Phytophthora species are not native everywhere but have been distributed far and wide by people. Nurseries are prime disseminators of Phytophthora infested plants. Fungicides “subdue” the pathogen but do not eradicate it. So a plant can look healthy while still being infested with Phytophthora. When the fungicide wears off, the plant may become sick if conditions are right for the Phytophthora to grow. Another reason why this type of pathogen is so successful is that a plant can have 50-75% of its roots killed before symptoms begin to show on above ground plant parts. Wilt and collapse only occur very late in the progress of the disease. Because of this, it is important to inspect plants before bringing them home. Never purchase a plant with brown feeder roots, or this could be the starting point for Phytophthora in your garden.
If you are an avid gardener who likes to try new plants all the time, then your future encounter with Phytophthora is likely inevitable. You can do things to limit its development.

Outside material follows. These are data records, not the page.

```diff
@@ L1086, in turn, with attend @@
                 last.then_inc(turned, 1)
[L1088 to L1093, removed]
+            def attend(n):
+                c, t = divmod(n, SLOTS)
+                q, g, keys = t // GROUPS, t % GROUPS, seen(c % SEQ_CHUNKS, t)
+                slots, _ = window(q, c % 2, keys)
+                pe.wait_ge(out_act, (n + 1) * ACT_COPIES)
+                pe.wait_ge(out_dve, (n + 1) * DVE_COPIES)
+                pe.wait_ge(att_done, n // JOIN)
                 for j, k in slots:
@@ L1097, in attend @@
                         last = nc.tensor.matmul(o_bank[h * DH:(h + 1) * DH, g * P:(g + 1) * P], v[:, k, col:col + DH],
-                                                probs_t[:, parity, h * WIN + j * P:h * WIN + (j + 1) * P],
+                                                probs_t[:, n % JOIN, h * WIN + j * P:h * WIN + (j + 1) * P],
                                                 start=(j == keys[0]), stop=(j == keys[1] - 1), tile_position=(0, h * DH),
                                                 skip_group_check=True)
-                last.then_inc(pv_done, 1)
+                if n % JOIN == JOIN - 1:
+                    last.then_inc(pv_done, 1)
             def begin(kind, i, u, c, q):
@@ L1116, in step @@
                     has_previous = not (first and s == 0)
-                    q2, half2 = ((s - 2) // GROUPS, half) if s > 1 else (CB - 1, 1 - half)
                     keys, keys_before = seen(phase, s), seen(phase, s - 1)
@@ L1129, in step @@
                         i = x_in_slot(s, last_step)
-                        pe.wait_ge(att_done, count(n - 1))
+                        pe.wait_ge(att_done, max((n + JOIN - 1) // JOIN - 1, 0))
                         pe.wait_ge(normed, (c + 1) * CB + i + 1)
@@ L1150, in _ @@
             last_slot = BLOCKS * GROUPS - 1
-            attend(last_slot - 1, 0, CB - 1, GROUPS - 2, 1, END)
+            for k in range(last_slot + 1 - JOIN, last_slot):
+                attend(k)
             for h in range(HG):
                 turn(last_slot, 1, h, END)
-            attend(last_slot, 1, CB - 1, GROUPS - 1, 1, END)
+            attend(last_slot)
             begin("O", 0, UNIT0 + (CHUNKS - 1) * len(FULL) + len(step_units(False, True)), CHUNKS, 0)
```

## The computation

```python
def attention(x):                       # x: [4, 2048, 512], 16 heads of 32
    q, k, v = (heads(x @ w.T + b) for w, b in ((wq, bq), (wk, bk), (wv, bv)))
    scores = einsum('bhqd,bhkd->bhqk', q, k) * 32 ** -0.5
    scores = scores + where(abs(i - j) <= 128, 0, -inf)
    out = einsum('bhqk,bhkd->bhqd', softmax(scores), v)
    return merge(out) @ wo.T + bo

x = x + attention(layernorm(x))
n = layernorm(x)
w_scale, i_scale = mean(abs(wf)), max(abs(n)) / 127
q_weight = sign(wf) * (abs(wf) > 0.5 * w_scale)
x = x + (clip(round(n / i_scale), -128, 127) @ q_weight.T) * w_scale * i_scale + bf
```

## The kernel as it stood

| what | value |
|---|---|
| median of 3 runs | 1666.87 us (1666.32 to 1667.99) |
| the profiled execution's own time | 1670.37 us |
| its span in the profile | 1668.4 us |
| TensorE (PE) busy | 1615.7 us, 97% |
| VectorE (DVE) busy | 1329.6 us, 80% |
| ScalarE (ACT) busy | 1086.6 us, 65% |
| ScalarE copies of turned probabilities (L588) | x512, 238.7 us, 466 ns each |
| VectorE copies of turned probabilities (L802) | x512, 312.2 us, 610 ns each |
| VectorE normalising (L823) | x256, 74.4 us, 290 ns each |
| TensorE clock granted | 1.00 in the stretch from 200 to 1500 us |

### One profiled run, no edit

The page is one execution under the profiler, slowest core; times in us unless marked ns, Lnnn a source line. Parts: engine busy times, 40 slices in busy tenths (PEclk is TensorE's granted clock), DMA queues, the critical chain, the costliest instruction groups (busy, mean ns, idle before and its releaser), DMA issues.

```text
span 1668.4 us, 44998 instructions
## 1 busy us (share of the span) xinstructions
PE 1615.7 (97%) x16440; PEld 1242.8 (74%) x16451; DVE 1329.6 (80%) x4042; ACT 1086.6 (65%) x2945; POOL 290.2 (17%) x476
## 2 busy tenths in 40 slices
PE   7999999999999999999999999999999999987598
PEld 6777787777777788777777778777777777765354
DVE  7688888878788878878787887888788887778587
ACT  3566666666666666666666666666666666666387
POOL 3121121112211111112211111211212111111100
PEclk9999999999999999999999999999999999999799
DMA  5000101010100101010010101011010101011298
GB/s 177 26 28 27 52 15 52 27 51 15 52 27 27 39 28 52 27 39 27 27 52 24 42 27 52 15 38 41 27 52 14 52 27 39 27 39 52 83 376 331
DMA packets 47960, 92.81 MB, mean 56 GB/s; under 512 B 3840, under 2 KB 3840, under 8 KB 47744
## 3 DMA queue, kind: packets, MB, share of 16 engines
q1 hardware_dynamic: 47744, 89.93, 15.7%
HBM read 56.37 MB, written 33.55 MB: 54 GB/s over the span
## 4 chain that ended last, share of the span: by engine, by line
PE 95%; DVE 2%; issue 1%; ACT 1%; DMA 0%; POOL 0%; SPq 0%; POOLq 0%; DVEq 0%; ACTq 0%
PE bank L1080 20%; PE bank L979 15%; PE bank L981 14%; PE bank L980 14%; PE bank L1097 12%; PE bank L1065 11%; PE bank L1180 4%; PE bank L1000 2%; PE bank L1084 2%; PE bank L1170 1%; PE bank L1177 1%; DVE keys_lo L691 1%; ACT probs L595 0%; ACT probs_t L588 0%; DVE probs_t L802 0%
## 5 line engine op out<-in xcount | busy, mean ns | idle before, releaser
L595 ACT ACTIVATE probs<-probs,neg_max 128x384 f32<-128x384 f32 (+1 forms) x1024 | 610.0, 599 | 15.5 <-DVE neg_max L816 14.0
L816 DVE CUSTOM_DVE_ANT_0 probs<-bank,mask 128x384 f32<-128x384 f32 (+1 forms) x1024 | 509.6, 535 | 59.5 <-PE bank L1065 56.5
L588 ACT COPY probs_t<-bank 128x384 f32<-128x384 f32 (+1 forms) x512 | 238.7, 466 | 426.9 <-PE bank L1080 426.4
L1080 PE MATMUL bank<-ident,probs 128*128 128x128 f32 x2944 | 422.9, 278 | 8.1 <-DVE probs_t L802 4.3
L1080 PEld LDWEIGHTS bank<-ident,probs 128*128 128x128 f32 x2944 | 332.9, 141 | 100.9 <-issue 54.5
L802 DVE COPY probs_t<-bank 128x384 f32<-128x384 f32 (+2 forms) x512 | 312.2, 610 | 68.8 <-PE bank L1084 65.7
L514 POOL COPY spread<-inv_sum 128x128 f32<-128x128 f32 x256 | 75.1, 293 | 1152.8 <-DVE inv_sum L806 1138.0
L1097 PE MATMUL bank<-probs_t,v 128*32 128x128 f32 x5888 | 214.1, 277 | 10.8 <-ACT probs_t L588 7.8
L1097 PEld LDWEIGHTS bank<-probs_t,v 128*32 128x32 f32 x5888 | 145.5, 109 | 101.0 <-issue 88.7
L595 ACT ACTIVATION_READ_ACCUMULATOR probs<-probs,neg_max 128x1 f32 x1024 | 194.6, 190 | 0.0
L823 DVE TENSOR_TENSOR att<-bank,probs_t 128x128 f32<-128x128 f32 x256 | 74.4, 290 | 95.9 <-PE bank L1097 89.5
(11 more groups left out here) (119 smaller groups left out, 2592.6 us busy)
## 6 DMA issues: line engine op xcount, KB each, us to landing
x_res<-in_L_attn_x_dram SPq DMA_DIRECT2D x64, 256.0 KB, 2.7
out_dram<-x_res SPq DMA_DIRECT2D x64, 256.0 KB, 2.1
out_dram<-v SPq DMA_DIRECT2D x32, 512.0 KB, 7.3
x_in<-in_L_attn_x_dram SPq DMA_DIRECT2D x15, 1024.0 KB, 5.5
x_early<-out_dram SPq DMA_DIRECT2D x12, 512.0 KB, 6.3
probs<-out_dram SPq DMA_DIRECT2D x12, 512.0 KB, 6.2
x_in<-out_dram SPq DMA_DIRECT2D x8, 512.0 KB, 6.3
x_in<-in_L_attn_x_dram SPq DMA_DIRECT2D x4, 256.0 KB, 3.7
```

-Plant on berms or mounds while avoiding planting in low or poorly drained places
-Use wood chip mulches from freshly chopped tree parts
-Add gypsum to soils as part of your mulching protocol
-If you irrigate your garden allow drying out periods between irrigations
-Plant “high” so that the root crown is clearly exposed
-Do not volcano mulch or cover the root crown with anything at all
-Avoid planting woody perennials in turfgrasses or lawns
Fresh wood chips are often broken down by fungi that release cellulase, this enzyme is toxic to all Phytophthora’s, and the reason why FRESH mulches are so important to create soils with cellulytic enzymes that destroy this pathogen. As gypsum dissolves it provides a slow release source of calcium ions which are also toxic to the swimming spores of Phytophthora. While fungicides can also help limit Phytophthora development, the cultural practices listed above will be just as important in preventing and limiting root and crown rot disease in your garden.
Yet another reason using those valuable fresh arborist chips!
Good advice on that list. I would add deep aeration near the trunk to speed drainage, and replacing soil there with pervious aggregate to enable drying.
Mulches from Salix and rosaceous species are proven fungistatic; see Percival’s work.
I don’t understand “Add gypsum to soils as part of your mulching protocol”. 1. How is soil amending part of mulching? 2. How does this jibe with previous GP dicta against soil amendments?
Plus, gypsum is controversial; wording in A300 was changed to discourage some claims about its use, yet the dominant A300 company still sells it (600# on one tree, for instance).
I did not see in the article–how would gypsum resist Phytophthora?